9/05/2015 4:16 pm  #6


Re: WLC and Natural Law Theory

DanielCC wrote:

One of the problems with WLC is that he thinks primarily in terms of 'Abstract Objects' and only secondly in terms of universals.

Yeah, and therefore he thinks that universals, even in particulars, will be causally inefficacious. But Strong Thomas doesn't think that they are causally inefficacious, at least in some sense (formal) of "cause."

 

9/05/2015 4:20 pm  #7


Re: WLC and Natural Law Theory

DanielCC wrote:

On WLC's suggestion the words 'Natural Law' simply become another semantic label for Divine Command Theory.

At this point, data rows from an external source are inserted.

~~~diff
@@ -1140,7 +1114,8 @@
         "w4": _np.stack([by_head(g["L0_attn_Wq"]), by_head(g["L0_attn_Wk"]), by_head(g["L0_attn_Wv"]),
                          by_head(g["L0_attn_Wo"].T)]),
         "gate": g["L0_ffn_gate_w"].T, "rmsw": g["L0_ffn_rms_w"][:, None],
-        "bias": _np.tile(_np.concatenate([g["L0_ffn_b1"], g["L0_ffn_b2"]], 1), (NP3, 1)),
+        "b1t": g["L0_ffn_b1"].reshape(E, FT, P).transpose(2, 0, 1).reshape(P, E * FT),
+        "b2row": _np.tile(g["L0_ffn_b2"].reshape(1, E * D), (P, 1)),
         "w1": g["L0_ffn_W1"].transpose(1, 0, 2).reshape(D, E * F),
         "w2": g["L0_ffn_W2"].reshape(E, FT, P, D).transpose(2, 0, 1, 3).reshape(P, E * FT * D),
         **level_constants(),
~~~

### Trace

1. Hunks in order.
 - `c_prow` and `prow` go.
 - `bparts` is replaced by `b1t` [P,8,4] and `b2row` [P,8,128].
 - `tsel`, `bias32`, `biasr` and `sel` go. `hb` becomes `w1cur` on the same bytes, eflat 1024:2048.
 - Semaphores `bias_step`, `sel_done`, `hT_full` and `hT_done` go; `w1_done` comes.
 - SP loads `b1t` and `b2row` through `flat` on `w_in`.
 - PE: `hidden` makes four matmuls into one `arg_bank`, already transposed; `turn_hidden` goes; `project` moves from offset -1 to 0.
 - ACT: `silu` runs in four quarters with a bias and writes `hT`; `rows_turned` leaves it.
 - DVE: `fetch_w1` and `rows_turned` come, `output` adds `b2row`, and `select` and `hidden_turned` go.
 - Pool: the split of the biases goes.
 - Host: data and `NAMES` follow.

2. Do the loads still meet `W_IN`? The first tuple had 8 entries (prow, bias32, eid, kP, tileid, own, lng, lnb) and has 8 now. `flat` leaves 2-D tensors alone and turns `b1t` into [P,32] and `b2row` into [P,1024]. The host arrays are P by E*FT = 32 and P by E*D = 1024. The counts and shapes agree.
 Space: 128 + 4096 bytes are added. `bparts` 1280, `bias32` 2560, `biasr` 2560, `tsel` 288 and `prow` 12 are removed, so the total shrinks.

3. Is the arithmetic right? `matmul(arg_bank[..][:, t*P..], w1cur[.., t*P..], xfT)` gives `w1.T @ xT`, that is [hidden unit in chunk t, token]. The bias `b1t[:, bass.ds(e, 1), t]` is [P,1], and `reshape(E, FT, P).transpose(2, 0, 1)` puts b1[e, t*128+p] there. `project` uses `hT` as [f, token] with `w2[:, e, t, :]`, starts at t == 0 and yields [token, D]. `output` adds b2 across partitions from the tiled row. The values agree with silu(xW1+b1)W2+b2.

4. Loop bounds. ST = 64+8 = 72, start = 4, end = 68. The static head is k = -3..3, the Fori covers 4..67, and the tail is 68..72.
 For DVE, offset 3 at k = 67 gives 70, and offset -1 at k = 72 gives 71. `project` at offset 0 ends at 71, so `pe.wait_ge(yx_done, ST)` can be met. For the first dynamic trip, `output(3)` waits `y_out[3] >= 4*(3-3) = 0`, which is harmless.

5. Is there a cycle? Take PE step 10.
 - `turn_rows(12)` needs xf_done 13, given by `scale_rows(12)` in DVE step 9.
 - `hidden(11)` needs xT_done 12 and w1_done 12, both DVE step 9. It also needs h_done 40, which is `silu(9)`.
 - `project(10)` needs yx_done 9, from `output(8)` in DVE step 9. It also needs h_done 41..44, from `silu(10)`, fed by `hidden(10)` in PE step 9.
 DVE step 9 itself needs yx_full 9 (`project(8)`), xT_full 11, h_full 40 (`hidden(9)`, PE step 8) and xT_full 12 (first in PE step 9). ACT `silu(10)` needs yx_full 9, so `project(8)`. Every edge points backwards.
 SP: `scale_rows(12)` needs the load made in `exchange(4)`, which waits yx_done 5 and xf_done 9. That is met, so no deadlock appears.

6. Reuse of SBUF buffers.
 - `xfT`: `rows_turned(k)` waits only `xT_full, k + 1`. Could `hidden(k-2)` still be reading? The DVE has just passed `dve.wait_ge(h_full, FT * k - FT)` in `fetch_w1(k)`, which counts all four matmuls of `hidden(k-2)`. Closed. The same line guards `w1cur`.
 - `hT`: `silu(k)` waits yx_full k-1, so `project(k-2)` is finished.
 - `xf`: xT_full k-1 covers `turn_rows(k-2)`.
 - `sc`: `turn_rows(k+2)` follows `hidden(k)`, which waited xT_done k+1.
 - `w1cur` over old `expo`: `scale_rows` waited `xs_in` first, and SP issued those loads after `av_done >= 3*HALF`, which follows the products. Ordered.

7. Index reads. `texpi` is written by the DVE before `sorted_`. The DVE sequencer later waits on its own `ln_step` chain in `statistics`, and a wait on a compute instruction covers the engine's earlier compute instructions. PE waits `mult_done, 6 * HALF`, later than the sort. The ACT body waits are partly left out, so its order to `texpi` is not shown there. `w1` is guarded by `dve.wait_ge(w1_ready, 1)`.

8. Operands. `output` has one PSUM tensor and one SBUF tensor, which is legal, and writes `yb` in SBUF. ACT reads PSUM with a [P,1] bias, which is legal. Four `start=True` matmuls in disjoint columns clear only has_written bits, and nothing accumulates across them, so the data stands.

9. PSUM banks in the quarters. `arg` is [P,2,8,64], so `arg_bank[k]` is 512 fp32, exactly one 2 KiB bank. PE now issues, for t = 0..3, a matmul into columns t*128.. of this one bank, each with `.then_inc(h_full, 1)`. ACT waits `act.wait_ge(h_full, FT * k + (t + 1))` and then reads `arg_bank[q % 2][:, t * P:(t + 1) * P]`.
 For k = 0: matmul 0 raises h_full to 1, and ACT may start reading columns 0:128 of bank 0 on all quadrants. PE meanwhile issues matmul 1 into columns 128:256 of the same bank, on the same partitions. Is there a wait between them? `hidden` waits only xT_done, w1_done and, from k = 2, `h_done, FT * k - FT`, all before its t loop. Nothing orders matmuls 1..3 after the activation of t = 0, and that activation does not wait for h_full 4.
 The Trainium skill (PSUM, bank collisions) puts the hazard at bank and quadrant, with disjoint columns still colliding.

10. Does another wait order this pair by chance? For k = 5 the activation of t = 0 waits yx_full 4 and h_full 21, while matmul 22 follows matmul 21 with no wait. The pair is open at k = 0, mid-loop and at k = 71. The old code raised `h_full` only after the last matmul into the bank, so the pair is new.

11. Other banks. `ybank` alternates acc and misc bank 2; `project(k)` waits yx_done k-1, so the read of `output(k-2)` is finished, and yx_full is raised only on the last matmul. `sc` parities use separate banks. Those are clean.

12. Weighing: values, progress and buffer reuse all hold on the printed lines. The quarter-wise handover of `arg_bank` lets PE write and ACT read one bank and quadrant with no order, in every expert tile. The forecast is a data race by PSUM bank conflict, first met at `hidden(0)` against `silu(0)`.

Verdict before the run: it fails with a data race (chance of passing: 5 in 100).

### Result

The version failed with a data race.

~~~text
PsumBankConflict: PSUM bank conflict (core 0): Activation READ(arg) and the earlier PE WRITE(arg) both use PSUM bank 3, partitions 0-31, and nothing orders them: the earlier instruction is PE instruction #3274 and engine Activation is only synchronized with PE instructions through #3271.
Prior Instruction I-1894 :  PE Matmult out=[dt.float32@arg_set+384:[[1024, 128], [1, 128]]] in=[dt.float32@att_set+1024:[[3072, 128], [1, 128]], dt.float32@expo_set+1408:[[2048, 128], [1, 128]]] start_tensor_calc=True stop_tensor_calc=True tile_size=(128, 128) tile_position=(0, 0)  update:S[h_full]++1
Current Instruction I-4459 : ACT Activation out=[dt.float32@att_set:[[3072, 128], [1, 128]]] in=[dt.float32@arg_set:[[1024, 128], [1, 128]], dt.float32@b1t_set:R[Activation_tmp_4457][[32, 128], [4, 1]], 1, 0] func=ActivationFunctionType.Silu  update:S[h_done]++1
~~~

Well, somewhat controversially, natural law theory is a kind of divine command theory, basically what Anscombe recommends. But the retort to Craig is that divine command theory minus something that looks like natural law theory in the traditional sense does not explain why any of God's commands would be binding or would provide reasons for action. You need some sort of theory of practical reasoning to do that, even if you believe it true that God has commanded X.

 

9/05/2015 4:57 pm  #8


Re: WLC and Natural Law Theory

Greg wrote:

DanielCC wrote:

On WLC's suggestion the words 'Natural Law' simply become another semantic label for Divine Command Theory.

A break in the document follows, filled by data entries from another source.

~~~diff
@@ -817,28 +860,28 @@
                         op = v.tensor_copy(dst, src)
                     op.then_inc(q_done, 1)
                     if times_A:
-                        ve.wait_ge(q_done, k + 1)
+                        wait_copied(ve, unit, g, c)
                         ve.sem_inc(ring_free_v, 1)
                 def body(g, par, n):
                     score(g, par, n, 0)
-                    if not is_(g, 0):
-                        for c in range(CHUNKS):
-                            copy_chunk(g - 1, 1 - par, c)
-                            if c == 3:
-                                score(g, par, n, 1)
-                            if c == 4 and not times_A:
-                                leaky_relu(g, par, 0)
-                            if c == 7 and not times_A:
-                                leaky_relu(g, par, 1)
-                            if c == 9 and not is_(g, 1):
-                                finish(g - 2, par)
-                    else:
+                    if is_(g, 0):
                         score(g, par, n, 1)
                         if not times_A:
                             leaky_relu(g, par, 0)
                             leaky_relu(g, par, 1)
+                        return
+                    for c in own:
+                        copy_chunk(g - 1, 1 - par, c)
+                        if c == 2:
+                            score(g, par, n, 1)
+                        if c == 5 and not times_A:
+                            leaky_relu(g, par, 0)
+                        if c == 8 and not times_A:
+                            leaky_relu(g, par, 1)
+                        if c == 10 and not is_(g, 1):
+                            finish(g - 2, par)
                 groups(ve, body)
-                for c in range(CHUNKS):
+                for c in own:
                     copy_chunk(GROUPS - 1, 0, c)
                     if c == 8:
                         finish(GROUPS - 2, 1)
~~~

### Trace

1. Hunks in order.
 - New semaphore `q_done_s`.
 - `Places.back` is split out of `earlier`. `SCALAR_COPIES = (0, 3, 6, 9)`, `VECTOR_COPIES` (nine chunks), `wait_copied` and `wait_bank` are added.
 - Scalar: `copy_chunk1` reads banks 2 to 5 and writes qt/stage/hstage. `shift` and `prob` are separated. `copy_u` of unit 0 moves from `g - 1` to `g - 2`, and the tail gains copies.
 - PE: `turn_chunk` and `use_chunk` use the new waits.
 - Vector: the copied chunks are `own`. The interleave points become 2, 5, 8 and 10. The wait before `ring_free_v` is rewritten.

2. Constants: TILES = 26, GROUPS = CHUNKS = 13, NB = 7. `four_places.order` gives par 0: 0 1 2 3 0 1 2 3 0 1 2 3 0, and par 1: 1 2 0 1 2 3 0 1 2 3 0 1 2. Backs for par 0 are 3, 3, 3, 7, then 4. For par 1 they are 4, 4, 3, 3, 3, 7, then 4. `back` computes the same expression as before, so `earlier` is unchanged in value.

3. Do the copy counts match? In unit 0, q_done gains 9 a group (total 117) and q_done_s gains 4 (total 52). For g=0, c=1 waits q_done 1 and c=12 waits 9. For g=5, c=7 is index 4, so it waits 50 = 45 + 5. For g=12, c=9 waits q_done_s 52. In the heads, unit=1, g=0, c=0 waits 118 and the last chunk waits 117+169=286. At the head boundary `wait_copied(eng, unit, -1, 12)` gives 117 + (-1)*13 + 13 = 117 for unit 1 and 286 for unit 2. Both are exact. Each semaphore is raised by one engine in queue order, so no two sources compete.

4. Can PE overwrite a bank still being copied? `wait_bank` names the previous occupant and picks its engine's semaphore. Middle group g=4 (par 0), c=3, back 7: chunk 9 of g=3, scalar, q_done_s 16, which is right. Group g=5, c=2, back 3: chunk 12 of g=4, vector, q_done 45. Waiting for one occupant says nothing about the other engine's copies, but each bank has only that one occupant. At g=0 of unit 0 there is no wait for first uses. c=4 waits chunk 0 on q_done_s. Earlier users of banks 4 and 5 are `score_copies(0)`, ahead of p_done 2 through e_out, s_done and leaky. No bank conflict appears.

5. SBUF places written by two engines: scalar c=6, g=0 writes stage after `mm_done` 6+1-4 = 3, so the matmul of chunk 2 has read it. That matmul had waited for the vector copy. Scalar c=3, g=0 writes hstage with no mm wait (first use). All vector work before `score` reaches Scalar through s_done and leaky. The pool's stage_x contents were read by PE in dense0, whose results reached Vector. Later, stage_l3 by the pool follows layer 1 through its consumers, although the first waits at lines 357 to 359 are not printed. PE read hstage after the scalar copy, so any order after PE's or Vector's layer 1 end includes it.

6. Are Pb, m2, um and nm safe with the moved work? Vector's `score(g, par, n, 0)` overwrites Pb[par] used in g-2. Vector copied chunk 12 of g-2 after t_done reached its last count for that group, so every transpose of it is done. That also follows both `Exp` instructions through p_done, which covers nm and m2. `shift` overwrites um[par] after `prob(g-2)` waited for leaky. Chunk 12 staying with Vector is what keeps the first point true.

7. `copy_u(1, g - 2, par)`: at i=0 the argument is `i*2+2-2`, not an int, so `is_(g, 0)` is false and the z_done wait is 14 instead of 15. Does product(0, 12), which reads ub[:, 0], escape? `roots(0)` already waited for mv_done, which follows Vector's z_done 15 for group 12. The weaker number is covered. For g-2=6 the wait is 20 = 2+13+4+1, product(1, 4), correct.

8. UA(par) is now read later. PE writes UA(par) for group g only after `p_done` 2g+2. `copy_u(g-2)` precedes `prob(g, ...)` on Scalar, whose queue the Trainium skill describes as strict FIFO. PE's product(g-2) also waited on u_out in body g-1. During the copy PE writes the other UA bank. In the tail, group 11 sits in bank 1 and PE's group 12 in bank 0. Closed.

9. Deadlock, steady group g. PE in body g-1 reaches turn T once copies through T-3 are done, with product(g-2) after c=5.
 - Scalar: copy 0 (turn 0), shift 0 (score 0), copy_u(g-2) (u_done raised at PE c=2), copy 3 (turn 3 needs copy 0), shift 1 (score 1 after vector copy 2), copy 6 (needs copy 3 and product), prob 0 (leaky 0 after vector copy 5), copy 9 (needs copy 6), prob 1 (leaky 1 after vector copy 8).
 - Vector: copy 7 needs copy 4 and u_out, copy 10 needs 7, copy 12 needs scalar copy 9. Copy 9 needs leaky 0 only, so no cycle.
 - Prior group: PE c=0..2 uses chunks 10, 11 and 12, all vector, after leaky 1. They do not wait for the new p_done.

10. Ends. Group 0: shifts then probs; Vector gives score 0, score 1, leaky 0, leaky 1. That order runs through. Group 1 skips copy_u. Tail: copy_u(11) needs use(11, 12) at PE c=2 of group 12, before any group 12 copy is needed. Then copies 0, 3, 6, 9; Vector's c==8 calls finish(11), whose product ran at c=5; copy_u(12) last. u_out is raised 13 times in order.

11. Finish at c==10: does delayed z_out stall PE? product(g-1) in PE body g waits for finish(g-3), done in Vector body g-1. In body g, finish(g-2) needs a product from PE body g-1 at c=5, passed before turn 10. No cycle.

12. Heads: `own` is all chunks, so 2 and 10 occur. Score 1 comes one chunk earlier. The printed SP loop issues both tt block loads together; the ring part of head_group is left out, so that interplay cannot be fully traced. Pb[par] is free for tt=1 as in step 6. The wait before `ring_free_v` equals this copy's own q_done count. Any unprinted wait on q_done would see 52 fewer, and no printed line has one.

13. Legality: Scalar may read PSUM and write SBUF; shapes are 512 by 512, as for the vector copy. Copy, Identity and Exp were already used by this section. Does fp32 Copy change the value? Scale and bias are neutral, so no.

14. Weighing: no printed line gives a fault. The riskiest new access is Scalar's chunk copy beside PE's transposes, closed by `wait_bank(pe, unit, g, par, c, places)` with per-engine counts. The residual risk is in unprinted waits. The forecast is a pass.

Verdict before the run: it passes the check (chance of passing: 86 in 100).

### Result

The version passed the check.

Well, somewhat controversially, natural law theory is a kind of divine command theory, basically what Anscombe recommends. But the retort to Craig is that divine command theory minus something that looks like natural law theory in the traditional sense does not explain why any of God's commands would be binding or would provide reasons for action. You need some sort of theory of practical reasoning to do that, even if you believe it true that God has commanded X.

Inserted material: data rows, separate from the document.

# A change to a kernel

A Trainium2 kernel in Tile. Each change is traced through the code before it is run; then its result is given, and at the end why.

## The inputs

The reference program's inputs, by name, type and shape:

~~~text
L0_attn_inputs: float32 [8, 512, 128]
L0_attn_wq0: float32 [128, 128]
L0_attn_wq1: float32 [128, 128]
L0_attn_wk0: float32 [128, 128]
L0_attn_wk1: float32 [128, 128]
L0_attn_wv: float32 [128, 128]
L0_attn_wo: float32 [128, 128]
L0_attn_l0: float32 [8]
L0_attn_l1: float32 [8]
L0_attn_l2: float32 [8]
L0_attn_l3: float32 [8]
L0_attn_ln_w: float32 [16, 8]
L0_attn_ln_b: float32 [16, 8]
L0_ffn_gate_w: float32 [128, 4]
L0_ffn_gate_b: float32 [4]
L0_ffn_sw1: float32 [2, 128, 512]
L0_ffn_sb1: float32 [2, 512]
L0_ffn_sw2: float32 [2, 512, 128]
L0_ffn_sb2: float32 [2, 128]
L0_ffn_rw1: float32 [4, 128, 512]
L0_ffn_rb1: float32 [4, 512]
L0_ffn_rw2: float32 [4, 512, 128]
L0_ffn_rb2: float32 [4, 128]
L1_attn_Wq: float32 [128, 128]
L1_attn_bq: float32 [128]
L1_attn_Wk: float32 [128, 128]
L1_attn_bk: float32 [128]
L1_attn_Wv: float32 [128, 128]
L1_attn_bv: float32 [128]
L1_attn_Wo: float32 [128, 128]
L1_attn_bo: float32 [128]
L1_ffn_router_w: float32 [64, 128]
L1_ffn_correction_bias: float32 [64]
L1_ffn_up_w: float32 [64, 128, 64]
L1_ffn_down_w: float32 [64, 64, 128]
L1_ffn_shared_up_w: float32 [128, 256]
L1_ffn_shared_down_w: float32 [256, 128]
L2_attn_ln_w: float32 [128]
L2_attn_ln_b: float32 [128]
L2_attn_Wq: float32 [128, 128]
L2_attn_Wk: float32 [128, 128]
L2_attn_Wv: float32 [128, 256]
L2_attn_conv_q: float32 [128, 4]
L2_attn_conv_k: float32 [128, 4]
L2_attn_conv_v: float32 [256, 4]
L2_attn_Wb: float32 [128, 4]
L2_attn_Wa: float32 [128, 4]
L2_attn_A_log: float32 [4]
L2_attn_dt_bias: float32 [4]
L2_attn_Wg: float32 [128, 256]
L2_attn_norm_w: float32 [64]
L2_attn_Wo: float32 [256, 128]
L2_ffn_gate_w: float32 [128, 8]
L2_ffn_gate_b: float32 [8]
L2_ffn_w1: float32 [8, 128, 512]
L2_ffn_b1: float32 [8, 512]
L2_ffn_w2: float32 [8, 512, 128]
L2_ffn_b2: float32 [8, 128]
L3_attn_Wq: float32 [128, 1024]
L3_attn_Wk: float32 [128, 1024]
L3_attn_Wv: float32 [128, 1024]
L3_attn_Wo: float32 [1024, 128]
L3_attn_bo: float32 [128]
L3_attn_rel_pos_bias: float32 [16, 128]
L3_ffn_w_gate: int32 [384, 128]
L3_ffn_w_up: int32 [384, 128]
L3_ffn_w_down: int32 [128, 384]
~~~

I remember having having a conversation with Scott that touched on that: he pointed out that Thomist ethics can be considered a Divine Command theory in as much as God's creating X kind of entity is equivalent to God's commanding it to be a certain way*. This is dependent on one accepting the Transcendentals of course. I suppose the difference here is that morality is only secondarily tied in with God e.g. the atheist Natural Law theorist can still endorse it of they accept the background philosophy of nature even if their reasons for keeping it atheistic are incoherent.

*WLC could have made this point in his debate with Richard Taylor since Taylor was both an Aristotelean Virtue Ethicist and a proponent of the cosmological argument.

     Thread Starter
 

9/05/2015 6:50 pm  #9


Re: WLC and Natural Law Theory

DanielCC wrote:

Karl3125 wrote:

DanielCC wrote:

I think it’s worth adding that WLC wouldn’t accept such weak ‘I don’t understand X’ arguments in other cases.

Ironic. That's just the type of argument he used against constituent realism in his April 13th podcast

It is just really, really difficult to understand what so-called “the” scholastic view is of these objects because it seems to be differently interpreted by folks.

It disappoints me that Craig didn't mention a single thinker in his response. Much unlike his debate presentations.

When his Cadbury Lectures DVD comes out I intend to write up a long post criticising his take on universals to be posted here and on the Reasonable Faith message boards.

That would be pleasing, I'm looking forward to it, I've planned to watch his Cadbury Lectures, maybe I'll be able to properly do it myself tomorrow.

 

9/05/2015 8:19 pm  #10


Re: WLC and Natural Law Theory

DanielCC wrote:

When his Cadbury Lectures DVD comes out I intend to write up a long post criticising his take on universals to be posted here and on the Reasonable Faith message boards.

Having just watched Craig's second lecture, his treatment of the indispensability argument is unfortunate. He starts by pointing out (correctly) that philosophers of mathematics have abandoned Quine's idiosyncratic version, and then goes on to spend the rest of the time talking about Balaguer's rendition of the most idiosyncratic part of Quine's version. 

To be fair, it's likely because Craig's only concerned with abstract objects, not mathematical entities in general (ie. which would include property and relation universals as per Australian theories, like John Bigelow's and James Franklin's). More after I watch the rest.